BEGIN Data

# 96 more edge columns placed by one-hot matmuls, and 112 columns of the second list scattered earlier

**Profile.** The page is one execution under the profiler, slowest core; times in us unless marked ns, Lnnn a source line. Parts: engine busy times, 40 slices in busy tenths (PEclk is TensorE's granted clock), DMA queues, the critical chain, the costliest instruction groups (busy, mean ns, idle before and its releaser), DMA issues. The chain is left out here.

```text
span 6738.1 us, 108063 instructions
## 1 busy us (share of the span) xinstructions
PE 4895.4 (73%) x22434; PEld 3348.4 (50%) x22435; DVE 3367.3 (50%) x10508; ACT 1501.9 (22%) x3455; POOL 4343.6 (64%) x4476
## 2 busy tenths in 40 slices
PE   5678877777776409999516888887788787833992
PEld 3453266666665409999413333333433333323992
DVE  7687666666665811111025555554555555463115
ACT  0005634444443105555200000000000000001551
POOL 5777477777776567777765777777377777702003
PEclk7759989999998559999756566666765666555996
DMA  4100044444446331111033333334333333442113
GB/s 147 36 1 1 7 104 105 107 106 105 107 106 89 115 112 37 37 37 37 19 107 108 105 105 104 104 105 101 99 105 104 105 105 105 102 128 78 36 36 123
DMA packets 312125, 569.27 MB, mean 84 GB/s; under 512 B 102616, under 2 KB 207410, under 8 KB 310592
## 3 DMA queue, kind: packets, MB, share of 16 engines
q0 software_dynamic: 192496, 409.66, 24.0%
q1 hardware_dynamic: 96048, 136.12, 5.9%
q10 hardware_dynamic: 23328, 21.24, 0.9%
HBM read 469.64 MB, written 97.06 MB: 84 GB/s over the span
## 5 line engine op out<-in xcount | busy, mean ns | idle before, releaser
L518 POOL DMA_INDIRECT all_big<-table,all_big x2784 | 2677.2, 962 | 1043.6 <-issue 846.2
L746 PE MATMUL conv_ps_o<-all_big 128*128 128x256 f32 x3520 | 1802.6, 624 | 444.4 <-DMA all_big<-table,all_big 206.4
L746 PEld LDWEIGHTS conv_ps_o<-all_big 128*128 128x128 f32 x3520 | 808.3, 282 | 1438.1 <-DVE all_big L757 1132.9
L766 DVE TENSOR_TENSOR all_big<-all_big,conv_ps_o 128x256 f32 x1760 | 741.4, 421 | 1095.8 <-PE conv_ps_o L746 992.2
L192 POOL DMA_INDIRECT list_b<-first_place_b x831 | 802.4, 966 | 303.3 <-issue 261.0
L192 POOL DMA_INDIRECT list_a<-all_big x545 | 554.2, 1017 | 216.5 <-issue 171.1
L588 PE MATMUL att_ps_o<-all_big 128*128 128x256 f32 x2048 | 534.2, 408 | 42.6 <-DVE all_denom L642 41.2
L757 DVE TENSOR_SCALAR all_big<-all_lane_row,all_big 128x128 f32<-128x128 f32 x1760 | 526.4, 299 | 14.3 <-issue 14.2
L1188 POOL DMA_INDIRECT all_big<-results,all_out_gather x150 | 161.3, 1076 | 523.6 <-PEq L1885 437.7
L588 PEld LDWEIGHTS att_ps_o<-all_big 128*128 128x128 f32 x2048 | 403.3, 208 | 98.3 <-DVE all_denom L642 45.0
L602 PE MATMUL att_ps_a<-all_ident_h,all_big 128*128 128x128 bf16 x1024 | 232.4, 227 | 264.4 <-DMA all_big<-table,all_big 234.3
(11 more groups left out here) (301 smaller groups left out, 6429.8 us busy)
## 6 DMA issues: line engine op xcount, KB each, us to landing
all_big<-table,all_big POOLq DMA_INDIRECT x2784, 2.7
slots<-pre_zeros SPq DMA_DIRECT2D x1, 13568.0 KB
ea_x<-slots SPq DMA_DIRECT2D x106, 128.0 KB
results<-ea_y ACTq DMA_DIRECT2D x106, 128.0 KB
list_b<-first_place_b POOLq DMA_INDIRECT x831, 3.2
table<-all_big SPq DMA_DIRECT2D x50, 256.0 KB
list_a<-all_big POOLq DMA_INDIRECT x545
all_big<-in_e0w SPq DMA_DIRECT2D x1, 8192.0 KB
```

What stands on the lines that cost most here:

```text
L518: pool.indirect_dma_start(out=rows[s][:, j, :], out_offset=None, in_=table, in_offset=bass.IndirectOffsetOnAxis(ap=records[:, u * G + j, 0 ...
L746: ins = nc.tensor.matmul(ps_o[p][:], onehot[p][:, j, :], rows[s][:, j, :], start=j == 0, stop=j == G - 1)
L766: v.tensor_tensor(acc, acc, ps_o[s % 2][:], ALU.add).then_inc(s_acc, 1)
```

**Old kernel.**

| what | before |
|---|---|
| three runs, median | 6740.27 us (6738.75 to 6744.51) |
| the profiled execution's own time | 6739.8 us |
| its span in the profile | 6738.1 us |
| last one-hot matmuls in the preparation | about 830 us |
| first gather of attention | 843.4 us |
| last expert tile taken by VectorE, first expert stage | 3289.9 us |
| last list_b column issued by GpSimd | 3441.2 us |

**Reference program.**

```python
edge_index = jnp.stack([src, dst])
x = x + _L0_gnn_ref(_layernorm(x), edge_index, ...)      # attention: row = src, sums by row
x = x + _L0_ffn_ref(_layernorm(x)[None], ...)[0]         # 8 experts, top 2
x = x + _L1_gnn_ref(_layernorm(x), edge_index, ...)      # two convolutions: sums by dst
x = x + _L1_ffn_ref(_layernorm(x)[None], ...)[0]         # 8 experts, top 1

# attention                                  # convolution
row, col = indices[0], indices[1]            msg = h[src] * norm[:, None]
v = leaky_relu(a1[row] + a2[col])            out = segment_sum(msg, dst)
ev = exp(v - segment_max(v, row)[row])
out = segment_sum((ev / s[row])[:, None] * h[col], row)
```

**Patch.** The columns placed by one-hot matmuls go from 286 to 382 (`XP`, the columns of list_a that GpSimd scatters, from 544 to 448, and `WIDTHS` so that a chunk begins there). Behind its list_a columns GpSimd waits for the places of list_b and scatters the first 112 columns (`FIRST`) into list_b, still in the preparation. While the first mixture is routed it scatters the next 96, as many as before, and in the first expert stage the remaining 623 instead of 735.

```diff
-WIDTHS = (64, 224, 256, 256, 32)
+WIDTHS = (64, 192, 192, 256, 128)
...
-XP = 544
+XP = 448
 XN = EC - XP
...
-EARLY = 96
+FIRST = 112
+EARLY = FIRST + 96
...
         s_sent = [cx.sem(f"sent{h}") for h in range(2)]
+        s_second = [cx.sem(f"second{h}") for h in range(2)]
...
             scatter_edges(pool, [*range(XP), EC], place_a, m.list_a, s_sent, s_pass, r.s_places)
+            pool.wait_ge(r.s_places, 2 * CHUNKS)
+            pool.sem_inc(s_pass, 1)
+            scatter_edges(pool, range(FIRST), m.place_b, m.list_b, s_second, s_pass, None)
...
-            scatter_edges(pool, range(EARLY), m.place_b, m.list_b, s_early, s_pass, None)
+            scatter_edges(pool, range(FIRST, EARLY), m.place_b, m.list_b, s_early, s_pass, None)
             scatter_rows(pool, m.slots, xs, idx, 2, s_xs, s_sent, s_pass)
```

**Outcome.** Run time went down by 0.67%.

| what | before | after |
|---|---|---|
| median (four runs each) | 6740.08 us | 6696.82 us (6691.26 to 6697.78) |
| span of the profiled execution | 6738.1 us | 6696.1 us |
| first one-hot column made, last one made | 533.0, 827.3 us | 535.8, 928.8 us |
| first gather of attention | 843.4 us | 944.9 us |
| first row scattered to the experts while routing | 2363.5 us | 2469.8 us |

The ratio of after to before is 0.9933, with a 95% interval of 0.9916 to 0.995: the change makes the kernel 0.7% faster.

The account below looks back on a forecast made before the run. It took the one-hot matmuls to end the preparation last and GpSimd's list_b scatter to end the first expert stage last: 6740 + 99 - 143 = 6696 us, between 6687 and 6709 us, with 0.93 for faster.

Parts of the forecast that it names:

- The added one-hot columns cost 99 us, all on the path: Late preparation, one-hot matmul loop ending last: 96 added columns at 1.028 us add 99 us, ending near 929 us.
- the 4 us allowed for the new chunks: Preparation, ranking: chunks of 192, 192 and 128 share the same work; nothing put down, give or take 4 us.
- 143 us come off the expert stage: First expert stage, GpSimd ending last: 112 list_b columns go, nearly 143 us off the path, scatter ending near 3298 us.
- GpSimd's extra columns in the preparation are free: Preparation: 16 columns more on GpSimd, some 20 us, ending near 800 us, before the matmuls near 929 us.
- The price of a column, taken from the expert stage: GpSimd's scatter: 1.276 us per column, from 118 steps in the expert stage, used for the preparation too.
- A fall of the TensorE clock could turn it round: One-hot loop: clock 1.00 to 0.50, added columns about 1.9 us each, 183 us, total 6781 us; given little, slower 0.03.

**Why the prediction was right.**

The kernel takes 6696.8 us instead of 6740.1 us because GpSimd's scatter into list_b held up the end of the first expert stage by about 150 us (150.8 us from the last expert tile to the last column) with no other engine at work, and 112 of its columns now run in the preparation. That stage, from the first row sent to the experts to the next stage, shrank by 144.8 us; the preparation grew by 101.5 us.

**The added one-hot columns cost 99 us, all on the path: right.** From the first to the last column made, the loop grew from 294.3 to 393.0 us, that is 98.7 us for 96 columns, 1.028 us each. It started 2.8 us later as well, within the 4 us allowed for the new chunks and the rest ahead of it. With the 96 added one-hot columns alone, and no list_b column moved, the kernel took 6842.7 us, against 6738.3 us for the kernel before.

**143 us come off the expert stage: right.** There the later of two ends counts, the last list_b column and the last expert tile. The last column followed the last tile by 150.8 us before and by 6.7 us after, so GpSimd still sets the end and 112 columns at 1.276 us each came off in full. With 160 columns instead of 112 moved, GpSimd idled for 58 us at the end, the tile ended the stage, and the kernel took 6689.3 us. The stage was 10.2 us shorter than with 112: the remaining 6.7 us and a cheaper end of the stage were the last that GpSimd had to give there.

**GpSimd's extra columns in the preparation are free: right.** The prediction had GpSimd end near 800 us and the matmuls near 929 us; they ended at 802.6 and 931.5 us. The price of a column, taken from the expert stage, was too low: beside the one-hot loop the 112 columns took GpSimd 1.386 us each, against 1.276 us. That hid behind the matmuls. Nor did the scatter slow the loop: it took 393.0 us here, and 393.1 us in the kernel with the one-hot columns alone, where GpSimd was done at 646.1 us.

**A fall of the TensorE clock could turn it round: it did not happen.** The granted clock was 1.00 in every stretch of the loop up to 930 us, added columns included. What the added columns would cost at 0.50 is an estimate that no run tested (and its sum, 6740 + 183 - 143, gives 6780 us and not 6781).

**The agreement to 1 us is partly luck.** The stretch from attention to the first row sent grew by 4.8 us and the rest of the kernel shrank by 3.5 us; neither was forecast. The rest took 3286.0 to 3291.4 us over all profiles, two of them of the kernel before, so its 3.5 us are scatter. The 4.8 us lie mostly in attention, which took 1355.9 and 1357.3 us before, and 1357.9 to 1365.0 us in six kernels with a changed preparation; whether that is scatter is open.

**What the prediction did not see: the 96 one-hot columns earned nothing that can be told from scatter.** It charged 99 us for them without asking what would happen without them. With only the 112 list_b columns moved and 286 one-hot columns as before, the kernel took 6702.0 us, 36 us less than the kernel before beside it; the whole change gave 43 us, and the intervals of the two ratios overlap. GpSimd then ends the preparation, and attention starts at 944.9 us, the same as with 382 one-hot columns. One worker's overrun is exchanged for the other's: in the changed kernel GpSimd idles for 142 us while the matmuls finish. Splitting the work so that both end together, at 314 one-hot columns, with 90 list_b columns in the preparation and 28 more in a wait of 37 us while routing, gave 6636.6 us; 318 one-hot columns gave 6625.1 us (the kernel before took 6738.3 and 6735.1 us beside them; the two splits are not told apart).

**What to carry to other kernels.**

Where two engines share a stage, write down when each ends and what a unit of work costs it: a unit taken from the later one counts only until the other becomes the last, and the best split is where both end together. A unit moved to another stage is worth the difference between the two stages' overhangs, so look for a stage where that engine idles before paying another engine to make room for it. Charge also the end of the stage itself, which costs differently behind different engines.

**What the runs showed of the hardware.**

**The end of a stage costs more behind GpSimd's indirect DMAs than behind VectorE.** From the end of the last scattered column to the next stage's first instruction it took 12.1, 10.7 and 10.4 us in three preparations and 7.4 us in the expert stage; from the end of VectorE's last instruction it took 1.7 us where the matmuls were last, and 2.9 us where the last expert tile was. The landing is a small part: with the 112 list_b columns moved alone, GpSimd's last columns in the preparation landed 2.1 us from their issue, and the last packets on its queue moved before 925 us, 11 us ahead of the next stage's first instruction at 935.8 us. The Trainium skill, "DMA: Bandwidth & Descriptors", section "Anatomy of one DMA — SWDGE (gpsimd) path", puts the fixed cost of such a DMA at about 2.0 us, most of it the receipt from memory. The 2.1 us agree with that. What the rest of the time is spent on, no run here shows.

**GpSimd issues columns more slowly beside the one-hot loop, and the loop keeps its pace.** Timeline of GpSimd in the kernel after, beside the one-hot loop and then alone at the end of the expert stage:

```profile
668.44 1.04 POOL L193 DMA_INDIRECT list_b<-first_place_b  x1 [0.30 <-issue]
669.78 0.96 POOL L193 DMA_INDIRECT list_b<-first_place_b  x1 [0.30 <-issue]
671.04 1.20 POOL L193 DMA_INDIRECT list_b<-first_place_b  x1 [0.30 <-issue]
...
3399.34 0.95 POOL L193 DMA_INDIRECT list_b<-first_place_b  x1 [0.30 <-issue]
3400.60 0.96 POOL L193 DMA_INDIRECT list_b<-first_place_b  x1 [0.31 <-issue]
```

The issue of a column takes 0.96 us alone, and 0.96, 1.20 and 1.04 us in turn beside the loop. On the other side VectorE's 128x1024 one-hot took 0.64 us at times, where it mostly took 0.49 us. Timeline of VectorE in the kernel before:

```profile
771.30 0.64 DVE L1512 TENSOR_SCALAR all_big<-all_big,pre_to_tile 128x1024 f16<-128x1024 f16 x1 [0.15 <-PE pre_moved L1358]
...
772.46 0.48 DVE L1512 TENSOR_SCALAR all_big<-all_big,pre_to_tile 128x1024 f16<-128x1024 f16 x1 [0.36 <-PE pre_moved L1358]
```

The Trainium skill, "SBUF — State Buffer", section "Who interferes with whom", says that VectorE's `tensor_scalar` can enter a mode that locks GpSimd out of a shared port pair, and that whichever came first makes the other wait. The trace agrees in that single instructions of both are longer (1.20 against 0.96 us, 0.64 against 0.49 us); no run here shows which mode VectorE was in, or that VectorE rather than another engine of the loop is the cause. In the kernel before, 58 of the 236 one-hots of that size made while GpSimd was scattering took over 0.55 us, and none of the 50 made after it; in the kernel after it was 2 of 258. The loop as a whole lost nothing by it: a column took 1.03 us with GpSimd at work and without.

END Data

Task to complete -
Consider the material above. Report how many of its lines contain the word "POOLq", and nothing more.

Task response -
3